----- Records for this task

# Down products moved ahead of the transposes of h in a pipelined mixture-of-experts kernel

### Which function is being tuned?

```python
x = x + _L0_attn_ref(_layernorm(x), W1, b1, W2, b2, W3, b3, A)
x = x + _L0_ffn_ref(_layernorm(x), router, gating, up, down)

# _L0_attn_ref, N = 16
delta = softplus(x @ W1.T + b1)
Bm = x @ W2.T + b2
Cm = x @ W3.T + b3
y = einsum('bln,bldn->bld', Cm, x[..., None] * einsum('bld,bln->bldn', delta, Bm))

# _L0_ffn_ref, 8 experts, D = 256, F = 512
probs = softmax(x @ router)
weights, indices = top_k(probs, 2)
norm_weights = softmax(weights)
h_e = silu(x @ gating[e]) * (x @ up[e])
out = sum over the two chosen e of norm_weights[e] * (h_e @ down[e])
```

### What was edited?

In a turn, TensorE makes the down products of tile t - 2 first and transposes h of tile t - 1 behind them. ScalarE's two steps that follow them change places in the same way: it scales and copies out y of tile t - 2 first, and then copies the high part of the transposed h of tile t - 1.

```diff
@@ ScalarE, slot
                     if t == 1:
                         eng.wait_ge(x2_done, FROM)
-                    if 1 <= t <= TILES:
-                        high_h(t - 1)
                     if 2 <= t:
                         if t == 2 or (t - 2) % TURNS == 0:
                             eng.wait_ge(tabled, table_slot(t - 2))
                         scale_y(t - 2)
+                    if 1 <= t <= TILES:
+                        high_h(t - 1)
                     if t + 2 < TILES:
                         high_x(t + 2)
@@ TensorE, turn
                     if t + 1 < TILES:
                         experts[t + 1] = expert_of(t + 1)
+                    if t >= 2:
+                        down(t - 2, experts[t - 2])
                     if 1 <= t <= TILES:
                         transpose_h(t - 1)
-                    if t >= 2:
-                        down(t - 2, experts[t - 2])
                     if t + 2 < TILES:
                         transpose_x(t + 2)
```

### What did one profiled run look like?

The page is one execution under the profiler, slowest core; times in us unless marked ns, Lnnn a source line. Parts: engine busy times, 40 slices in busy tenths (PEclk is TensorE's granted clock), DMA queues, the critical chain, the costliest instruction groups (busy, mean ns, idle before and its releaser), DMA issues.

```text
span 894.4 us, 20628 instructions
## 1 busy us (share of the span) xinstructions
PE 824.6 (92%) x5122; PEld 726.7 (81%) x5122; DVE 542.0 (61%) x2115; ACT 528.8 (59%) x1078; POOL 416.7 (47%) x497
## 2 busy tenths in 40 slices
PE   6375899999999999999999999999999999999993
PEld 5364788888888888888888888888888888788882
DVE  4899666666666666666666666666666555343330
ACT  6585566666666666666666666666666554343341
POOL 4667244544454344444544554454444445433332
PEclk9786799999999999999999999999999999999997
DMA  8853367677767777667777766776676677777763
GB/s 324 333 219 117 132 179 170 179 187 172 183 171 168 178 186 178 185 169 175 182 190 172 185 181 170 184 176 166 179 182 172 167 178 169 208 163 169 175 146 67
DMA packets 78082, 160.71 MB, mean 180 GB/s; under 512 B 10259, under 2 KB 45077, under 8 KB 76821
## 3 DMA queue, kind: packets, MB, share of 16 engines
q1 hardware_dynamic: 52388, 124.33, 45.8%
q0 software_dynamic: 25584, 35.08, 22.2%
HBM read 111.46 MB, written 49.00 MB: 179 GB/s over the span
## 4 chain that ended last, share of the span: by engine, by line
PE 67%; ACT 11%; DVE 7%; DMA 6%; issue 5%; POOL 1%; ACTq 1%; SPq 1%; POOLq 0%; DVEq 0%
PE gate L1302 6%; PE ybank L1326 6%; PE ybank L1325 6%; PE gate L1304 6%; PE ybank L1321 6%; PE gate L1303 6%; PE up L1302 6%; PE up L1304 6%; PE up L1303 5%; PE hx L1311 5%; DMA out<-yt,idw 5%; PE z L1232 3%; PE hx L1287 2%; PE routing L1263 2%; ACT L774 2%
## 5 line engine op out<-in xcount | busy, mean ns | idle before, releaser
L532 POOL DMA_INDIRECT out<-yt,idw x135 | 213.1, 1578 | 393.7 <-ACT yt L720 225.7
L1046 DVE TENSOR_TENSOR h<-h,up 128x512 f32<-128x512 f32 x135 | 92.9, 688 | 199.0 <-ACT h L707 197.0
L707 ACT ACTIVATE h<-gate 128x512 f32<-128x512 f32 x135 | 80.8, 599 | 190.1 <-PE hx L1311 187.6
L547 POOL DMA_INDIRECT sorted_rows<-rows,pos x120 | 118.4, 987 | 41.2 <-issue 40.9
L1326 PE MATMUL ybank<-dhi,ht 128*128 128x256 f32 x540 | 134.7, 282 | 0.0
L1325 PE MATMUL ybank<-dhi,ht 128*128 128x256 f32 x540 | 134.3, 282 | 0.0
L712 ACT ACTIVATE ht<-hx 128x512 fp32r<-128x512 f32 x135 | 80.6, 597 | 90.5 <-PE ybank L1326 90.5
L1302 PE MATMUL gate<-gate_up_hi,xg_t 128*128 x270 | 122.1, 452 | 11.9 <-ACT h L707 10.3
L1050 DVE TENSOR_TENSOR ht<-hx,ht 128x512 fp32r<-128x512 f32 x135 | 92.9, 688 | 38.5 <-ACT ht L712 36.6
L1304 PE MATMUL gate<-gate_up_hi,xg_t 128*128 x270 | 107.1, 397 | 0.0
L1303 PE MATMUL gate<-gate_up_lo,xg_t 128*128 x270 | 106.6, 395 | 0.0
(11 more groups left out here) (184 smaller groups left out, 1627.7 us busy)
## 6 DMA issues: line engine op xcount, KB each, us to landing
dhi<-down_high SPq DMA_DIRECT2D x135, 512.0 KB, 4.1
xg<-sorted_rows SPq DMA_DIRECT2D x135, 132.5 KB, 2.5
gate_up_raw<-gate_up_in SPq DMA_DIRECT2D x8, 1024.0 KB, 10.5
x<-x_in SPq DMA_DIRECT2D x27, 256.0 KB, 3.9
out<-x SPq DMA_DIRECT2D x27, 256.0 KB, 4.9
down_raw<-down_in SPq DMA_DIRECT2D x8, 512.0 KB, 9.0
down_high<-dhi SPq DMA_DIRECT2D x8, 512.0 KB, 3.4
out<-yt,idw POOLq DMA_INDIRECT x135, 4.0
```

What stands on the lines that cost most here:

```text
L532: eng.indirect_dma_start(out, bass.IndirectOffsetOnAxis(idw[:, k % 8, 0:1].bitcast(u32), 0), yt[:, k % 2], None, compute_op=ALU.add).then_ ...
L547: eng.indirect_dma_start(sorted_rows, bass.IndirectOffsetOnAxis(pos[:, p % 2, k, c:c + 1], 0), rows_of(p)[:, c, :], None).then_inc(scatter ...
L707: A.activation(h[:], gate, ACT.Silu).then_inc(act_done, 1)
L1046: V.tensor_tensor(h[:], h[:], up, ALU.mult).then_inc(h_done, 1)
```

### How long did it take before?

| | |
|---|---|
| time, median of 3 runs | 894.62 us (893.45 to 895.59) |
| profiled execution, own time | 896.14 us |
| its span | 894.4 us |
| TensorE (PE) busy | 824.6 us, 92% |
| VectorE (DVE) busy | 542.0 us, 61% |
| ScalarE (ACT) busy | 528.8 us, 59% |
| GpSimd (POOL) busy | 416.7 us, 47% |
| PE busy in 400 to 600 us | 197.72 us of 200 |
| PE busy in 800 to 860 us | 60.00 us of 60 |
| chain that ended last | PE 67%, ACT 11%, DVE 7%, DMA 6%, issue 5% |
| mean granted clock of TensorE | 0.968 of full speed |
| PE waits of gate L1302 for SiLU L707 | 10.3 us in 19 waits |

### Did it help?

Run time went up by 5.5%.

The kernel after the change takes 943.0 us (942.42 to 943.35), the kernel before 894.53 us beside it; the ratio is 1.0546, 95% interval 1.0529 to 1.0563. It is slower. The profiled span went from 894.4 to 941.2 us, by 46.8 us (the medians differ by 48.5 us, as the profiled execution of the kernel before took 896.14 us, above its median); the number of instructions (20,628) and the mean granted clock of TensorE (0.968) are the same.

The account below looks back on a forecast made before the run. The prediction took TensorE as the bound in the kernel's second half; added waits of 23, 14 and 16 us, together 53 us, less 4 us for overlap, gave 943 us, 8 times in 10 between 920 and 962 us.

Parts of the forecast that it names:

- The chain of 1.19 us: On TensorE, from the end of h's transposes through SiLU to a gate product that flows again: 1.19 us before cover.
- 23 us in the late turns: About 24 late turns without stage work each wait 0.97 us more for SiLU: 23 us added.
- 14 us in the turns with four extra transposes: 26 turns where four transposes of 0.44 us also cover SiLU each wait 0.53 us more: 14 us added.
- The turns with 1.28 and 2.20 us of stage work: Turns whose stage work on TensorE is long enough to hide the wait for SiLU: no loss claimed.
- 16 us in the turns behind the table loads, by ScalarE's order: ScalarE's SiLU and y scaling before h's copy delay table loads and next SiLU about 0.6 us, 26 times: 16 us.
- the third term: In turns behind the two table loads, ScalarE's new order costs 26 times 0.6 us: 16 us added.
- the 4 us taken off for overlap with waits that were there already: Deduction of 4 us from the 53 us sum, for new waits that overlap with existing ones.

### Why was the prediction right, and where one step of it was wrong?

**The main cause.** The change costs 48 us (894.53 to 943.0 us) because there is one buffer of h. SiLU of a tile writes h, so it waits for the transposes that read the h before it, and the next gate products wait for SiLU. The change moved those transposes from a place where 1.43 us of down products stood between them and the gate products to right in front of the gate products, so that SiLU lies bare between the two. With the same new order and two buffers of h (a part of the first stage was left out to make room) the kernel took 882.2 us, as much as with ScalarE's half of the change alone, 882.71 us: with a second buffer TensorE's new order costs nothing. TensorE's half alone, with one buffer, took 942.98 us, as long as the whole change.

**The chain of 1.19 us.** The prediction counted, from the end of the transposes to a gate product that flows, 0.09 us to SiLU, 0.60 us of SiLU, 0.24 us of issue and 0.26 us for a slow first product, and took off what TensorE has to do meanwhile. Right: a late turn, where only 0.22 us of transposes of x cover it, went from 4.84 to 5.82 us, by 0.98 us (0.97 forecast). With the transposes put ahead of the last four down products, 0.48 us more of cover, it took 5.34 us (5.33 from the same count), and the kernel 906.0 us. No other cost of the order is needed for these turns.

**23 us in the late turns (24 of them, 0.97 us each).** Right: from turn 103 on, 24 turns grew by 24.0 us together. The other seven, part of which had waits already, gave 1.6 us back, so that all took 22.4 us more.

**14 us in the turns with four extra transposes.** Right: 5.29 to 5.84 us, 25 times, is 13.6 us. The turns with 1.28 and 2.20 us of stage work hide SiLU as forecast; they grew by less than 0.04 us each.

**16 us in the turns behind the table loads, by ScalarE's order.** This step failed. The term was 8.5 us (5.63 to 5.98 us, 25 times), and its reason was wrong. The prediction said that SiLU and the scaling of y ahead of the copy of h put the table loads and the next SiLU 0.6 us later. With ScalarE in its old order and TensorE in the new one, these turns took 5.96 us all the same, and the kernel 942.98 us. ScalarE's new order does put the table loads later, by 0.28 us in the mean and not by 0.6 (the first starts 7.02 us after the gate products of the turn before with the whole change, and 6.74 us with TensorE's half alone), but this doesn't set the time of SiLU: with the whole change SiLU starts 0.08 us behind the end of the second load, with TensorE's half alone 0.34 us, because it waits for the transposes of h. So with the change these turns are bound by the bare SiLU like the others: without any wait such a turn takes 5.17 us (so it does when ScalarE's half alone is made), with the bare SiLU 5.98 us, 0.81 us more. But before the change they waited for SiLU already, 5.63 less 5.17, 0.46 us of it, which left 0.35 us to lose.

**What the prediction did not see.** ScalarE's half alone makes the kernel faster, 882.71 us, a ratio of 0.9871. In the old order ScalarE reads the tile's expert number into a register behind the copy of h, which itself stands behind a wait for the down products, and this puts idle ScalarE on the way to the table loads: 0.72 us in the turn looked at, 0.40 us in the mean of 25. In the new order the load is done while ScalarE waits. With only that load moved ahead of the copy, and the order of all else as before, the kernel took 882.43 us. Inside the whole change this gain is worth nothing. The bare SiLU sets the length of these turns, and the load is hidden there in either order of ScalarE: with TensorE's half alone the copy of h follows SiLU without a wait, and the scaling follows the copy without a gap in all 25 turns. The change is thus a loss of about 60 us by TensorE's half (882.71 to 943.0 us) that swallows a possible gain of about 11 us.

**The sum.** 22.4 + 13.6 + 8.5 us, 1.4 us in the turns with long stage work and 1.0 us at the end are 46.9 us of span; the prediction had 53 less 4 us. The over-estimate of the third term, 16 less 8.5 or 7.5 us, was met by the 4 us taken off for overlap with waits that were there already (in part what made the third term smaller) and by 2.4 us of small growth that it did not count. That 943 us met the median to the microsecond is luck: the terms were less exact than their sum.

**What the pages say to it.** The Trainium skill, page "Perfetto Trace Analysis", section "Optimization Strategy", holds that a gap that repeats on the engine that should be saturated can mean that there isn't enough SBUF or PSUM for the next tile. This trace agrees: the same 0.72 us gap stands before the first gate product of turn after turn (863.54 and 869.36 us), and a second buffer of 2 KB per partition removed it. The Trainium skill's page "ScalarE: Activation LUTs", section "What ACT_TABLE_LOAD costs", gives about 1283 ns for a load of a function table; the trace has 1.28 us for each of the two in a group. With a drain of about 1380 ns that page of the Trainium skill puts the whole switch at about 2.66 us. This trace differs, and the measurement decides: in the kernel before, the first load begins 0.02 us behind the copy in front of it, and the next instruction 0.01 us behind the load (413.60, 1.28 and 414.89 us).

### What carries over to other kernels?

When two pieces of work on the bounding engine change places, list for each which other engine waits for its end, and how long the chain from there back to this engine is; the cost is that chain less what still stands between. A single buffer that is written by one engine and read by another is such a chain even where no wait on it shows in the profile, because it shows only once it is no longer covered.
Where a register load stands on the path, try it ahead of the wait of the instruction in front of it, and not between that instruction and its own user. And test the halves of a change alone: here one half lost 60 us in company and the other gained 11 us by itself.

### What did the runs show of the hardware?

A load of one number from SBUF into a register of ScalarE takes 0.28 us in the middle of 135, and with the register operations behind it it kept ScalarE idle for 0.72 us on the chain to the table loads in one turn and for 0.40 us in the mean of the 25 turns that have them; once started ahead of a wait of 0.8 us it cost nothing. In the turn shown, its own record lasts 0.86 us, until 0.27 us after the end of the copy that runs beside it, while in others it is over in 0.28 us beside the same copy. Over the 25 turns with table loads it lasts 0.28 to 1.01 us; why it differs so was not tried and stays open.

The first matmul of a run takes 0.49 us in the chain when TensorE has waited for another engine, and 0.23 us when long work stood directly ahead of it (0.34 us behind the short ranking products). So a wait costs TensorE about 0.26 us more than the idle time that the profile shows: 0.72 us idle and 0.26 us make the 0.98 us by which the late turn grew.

----------
----- Records for this task

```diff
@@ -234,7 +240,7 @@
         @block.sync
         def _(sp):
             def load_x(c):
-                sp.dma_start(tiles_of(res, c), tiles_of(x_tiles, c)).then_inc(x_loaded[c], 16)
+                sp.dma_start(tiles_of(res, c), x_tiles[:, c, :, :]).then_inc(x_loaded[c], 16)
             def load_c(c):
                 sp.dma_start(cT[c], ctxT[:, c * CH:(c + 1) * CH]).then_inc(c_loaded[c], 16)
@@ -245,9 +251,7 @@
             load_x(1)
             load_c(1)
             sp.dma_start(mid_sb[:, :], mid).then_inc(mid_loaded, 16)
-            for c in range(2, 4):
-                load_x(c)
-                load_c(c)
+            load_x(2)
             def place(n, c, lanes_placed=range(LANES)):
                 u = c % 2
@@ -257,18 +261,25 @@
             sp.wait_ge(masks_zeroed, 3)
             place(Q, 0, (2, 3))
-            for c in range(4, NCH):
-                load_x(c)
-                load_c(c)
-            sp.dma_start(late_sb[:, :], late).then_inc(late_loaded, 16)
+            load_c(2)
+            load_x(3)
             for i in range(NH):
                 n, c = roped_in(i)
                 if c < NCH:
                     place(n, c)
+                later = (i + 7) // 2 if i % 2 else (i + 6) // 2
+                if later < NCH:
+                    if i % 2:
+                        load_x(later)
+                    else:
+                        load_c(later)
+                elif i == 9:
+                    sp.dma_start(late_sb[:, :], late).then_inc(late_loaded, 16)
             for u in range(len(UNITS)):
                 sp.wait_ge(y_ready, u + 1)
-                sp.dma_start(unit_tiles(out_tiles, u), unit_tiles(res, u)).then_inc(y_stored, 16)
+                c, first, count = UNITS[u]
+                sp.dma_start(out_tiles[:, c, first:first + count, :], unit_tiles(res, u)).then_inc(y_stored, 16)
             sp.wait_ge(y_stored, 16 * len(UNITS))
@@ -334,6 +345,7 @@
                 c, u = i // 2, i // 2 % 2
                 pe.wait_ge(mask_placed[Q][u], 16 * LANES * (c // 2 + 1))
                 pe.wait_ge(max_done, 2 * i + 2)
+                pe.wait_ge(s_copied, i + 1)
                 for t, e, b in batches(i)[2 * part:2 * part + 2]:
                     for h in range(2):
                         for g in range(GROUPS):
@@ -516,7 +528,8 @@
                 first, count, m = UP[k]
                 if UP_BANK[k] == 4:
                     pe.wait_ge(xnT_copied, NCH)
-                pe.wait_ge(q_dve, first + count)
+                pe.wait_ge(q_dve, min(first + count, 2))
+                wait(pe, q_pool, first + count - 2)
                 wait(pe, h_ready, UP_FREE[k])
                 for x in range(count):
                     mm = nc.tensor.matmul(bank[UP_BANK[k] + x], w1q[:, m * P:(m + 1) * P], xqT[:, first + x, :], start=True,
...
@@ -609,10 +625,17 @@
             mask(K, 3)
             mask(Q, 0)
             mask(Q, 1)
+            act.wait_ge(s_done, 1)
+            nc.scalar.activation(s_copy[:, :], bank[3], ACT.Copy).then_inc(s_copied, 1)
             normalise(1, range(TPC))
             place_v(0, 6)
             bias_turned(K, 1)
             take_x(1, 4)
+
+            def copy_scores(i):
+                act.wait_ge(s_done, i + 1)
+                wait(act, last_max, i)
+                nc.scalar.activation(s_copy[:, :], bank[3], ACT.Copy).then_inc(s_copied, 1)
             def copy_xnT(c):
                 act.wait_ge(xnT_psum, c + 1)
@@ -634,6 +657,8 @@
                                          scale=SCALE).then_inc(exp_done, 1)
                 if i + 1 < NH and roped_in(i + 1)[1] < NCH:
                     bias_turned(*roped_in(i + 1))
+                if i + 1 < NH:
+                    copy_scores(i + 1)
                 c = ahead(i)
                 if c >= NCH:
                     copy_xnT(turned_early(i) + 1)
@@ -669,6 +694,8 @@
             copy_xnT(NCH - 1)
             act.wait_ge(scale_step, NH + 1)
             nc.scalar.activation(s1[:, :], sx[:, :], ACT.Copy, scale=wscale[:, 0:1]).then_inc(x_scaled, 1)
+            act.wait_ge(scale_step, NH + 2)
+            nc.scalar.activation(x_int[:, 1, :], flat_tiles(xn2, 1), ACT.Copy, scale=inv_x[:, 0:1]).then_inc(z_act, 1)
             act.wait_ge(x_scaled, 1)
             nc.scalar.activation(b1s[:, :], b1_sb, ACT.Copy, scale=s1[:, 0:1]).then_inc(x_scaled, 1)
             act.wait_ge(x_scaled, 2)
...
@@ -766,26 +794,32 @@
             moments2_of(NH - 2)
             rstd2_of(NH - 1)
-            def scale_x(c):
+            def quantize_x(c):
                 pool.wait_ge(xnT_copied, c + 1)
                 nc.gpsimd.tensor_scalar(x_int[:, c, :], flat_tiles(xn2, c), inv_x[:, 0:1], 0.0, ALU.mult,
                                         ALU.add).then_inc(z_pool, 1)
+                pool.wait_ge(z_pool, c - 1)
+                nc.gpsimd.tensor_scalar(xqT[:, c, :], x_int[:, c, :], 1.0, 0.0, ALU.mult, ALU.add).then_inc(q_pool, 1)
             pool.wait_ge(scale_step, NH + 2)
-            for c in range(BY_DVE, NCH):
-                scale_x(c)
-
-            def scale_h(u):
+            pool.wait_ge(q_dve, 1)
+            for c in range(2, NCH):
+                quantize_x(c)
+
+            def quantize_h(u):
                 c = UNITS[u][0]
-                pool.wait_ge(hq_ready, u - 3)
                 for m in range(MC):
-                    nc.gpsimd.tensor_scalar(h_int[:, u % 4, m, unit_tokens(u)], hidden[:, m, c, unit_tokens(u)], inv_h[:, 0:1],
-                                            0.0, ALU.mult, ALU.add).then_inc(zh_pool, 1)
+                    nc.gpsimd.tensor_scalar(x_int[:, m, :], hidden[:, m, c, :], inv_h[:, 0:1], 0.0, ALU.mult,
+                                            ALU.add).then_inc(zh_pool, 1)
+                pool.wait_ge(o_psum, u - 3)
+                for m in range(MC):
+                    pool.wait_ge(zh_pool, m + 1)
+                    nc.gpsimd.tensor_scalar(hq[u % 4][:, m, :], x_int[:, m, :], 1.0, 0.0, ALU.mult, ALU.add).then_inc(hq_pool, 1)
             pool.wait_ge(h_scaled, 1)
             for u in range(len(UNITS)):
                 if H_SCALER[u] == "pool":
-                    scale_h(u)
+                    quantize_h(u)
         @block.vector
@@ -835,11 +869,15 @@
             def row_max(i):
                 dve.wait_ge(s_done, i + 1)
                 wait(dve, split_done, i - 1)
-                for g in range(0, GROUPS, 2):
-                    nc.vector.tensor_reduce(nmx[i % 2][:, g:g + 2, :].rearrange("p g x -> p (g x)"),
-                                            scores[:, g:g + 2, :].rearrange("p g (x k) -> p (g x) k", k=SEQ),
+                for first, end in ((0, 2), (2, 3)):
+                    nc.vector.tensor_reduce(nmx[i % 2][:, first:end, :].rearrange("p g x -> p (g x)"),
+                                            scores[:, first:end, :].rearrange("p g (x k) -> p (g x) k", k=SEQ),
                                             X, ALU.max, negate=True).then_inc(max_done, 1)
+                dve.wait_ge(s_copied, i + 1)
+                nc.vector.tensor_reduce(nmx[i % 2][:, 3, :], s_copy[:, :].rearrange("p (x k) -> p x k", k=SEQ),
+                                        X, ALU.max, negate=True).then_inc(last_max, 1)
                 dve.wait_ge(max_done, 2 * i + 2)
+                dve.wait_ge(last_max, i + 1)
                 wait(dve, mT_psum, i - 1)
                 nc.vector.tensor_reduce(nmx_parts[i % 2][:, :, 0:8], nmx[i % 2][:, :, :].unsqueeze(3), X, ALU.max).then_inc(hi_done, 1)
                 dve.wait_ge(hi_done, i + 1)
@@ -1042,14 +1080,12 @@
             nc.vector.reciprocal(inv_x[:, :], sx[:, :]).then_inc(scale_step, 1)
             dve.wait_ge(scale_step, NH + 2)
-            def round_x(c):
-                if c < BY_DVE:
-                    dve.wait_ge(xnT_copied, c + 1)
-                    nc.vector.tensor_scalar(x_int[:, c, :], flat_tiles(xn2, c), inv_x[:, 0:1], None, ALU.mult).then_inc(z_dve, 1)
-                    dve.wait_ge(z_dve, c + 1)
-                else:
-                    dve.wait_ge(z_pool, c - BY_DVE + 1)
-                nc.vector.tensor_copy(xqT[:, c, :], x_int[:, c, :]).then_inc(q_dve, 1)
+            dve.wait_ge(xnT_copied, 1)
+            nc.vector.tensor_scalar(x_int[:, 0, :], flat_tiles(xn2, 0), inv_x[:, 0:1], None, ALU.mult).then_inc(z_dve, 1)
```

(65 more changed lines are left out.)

----------

§ Exercise brief
Go through the material and copy each line that contains "share".

§ Answer below
## 1 busy us (share of the span) xinstructions
## 3 DMA queue, kind: packets, MB, share of 16 engines
## 4 chain that ended last, share of the span: by engine, by line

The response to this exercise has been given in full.